Assignment. Output only the lines below from the one containing "of 2,356 ns |" to the one containing "New time over old: 1.0074, so slower.", exactly as written, both ends kept.
** Opening Information block **
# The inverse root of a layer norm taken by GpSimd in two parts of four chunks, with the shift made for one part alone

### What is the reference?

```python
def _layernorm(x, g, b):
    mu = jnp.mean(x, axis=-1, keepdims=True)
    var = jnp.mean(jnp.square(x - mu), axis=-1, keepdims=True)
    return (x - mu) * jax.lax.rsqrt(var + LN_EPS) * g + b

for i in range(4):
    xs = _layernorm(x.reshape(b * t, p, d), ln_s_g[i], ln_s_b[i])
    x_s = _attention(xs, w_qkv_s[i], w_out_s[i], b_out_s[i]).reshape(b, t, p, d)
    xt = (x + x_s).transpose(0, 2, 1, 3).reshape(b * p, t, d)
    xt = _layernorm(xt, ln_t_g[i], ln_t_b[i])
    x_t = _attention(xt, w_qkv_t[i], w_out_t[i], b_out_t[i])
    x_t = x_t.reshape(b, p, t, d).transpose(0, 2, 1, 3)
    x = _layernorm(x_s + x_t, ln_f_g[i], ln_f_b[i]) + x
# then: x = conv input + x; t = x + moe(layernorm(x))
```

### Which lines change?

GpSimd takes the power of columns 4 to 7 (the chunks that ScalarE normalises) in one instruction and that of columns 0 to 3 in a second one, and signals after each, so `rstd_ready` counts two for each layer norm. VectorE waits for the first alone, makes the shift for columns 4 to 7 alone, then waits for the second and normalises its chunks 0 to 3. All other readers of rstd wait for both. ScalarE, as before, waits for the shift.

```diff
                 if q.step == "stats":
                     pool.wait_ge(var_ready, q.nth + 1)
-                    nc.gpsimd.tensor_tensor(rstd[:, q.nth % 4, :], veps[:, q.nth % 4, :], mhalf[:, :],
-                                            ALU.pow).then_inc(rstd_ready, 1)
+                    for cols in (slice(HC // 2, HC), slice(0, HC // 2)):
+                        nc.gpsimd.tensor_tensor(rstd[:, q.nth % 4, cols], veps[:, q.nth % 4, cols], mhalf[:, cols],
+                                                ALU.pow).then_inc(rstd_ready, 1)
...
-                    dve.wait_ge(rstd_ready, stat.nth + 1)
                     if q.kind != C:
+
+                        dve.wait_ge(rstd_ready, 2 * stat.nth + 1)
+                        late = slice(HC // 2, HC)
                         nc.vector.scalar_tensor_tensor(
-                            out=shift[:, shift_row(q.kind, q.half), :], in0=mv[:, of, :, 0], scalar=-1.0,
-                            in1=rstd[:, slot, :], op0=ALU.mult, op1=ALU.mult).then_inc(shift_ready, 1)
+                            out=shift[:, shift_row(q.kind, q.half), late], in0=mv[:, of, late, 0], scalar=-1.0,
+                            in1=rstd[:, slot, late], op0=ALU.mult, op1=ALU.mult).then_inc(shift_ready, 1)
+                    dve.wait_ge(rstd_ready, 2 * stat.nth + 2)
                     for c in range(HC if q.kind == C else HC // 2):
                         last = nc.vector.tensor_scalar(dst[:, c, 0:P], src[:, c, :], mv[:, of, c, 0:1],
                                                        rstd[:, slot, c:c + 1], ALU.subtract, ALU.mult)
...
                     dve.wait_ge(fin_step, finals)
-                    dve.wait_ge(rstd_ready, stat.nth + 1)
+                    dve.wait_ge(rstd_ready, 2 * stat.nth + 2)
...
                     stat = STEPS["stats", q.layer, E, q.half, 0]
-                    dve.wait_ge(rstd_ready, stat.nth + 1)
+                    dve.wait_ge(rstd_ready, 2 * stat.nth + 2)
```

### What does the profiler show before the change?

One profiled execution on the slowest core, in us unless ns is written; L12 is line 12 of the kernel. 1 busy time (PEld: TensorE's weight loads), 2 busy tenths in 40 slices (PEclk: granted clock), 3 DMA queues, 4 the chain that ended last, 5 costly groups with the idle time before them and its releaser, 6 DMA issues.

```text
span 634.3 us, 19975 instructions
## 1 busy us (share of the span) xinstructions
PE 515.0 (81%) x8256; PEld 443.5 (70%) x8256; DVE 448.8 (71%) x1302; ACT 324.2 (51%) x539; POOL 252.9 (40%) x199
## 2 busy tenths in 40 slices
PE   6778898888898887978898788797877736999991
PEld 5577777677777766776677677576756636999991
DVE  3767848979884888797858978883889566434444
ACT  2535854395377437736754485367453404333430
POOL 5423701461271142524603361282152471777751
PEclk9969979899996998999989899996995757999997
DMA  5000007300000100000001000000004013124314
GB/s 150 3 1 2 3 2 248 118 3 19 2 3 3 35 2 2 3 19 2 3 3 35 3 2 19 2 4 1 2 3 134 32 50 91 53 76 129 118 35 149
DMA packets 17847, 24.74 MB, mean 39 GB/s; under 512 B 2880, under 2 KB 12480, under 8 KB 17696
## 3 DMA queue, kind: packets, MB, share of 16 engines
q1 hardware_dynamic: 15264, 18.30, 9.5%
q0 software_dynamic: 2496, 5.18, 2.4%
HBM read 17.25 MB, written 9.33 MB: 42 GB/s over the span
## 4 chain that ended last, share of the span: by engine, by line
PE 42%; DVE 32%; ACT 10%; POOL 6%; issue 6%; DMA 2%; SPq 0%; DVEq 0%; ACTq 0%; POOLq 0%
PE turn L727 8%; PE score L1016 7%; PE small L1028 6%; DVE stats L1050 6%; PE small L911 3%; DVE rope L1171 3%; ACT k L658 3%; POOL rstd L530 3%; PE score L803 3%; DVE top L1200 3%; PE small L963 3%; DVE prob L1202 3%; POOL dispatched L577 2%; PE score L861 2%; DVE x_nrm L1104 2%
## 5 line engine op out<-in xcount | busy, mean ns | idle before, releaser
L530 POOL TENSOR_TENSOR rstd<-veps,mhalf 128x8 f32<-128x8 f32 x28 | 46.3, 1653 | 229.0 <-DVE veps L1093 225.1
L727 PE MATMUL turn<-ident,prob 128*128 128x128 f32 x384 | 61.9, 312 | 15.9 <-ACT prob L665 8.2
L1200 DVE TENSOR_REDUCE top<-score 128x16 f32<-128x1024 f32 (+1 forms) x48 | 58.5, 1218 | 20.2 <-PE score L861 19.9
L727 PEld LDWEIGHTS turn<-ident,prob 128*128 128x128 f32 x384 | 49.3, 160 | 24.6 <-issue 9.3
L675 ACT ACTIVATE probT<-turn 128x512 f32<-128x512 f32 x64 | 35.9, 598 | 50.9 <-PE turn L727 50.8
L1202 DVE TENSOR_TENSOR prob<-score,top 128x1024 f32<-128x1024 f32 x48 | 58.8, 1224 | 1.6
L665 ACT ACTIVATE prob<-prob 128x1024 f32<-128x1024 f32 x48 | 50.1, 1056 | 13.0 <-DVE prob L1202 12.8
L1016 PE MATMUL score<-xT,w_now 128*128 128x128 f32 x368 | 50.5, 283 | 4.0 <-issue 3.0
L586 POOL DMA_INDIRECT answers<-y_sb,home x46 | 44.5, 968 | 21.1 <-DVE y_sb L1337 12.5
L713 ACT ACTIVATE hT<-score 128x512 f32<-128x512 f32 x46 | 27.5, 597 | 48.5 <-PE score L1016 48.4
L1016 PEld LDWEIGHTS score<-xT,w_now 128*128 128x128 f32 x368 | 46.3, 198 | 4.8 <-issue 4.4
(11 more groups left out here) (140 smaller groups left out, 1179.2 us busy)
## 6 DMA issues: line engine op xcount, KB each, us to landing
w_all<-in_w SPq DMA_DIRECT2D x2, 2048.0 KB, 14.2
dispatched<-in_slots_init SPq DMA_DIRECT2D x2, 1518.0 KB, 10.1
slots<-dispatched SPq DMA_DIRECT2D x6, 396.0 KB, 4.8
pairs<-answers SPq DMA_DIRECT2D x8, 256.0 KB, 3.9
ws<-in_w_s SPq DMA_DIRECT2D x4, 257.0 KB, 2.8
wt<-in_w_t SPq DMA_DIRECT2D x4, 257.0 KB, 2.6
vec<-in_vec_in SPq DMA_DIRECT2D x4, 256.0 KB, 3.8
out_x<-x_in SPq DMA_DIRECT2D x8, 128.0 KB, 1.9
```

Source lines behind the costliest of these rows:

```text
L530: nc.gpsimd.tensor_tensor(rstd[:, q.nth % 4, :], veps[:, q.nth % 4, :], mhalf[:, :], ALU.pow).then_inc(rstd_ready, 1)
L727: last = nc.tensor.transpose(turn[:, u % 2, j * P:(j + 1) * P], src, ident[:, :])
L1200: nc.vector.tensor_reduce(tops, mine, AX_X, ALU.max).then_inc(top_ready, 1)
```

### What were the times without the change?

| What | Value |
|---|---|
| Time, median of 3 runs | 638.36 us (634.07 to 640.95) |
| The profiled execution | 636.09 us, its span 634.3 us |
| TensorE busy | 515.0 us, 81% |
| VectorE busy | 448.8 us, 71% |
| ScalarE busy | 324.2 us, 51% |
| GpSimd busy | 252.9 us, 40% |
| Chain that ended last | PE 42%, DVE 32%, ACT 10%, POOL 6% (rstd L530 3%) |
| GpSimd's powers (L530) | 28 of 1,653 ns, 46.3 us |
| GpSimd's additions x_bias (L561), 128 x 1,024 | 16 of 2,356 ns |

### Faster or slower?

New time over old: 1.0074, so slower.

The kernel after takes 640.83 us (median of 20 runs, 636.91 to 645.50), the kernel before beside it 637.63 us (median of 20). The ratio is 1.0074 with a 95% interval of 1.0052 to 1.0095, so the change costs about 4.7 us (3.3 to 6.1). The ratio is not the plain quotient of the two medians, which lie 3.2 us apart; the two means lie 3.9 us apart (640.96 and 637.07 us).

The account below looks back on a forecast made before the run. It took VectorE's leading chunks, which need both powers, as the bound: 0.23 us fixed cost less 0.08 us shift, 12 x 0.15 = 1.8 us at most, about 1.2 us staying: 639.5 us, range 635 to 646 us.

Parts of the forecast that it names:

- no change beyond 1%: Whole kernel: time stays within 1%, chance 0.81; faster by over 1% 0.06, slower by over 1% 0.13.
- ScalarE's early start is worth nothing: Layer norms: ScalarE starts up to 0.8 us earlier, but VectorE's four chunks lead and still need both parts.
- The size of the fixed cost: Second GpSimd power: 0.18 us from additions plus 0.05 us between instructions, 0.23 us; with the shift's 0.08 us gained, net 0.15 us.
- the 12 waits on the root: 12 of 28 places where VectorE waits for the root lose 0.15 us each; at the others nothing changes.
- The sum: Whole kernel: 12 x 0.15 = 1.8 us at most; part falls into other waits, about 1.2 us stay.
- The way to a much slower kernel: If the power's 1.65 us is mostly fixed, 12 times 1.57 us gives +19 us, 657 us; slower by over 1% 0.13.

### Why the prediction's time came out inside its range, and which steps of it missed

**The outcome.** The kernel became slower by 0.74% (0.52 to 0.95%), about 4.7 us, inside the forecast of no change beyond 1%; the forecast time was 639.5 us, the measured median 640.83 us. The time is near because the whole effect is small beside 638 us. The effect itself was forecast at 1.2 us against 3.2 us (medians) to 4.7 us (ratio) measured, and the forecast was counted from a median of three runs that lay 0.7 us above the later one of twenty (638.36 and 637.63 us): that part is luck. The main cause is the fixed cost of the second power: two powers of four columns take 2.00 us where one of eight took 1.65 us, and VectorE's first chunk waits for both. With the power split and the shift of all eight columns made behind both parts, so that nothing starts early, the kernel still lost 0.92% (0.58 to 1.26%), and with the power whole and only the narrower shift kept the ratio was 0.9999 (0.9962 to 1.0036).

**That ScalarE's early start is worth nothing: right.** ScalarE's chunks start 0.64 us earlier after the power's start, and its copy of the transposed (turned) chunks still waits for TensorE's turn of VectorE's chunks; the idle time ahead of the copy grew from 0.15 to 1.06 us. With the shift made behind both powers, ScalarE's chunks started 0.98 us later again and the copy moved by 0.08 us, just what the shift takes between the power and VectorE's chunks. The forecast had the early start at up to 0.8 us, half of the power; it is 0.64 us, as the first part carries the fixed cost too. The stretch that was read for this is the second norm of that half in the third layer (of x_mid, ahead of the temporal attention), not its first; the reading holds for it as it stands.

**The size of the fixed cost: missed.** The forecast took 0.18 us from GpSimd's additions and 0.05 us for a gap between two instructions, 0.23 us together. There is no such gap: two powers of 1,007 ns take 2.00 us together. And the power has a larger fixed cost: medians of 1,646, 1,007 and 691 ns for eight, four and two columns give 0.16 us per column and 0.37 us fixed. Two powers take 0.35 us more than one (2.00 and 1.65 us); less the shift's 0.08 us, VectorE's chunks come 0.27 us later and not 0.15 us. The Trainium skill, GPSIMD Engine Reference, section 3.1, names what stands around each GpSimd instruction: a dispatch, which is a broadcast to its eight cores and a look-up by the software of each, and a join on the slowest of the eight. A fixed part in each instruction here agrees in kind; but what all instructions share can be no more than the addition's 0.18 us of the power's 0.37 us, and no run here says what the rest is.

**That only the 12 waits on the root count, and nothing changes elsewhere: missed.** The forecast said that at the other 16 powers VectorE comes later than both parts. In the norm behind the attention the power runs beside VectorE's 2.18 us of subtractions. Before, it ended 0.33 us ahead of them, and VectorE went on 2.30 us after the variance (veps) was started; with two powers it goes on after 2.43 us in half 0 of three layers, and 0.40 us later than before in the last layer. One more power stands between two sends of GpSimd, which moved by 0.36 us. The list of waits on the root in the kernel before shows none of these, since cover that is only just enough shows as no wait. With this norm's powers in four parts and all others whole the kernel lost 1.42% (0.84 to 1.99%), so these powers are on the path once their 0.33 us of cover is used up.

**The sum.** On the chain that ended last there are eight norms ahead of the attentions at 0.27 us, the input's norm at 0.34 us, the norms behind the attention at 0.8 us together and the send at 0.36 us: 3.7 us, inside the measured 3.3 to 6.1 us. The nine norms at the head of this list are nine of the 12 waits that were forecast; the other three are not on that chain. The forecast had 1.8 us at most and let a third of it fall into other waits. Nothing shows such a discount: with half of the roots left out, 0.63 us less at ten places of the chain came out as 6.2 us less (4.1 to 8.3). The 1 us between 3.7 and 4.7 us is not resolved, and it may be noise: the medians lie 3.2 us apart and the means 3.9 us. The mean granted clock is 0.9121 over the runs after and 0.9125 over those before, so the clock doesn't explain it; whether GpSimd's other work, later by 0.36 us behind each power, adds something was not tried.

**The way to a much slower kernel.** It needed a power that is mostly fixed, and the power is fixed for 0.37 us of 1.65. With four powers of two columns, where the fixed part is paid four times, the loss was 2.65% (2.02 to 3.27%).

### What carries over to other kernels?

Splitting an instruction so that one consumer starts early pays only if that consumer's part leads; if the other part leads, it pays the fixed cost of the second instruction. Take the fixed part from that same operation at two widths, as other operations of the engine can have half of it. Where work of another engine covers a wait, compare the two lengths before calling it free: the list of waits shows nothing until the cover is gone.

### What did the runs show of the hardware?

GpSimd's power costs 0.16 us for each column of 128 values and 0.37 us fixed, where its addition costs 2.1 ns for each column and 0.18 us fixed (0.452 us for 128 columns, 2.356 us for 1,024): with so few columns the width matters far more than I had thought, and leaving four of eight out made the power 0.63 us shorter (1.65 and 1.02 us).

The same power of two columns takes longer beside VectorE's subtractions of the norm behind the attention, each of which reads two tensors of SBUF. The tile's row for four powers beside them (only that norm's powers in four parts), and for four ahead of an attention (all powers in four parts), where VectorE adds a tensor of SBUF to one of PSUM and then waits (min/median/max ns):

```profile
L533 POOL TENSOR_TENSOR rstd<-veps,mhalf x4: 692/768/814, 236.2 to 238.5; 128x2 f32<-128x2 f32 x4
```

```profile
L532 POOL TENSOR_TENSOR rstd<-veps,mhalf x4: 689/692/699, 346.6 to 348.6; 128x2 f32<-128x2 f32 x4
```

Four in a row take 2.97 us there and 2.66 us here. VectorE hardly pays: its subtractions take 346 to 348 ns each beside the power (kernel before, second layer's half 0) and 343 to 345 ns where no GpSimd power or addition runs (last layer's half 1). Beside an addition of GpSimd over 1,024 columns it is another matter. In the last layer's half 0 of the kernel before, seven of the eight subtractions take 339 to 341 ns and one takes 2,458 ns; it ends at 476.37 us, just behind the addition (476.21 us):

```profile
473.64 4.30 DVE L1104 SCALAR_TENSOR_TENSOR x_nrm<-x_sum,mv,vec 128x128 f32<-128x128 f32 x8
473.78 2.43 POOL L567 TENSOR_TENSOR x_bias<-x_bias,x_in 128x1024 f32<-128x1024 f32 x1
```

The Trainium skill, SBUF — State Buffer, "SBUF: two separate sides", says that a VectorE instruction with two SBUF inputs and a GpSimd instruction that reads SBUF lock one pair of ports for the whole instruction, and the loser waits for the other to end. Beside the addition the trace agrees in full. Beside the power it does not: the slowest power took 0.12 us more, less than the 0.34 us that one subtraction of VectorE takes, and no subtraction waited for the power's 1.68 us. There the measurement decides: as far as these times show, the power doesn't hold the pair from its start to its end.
** Closing Information block **
Response to this exercise.
| GpSimd's additions x_bias (L561), 128 x 1,024 | 16 of 2,356 ns |

### Faster or slower?

New time over old: 1.0074, so slower.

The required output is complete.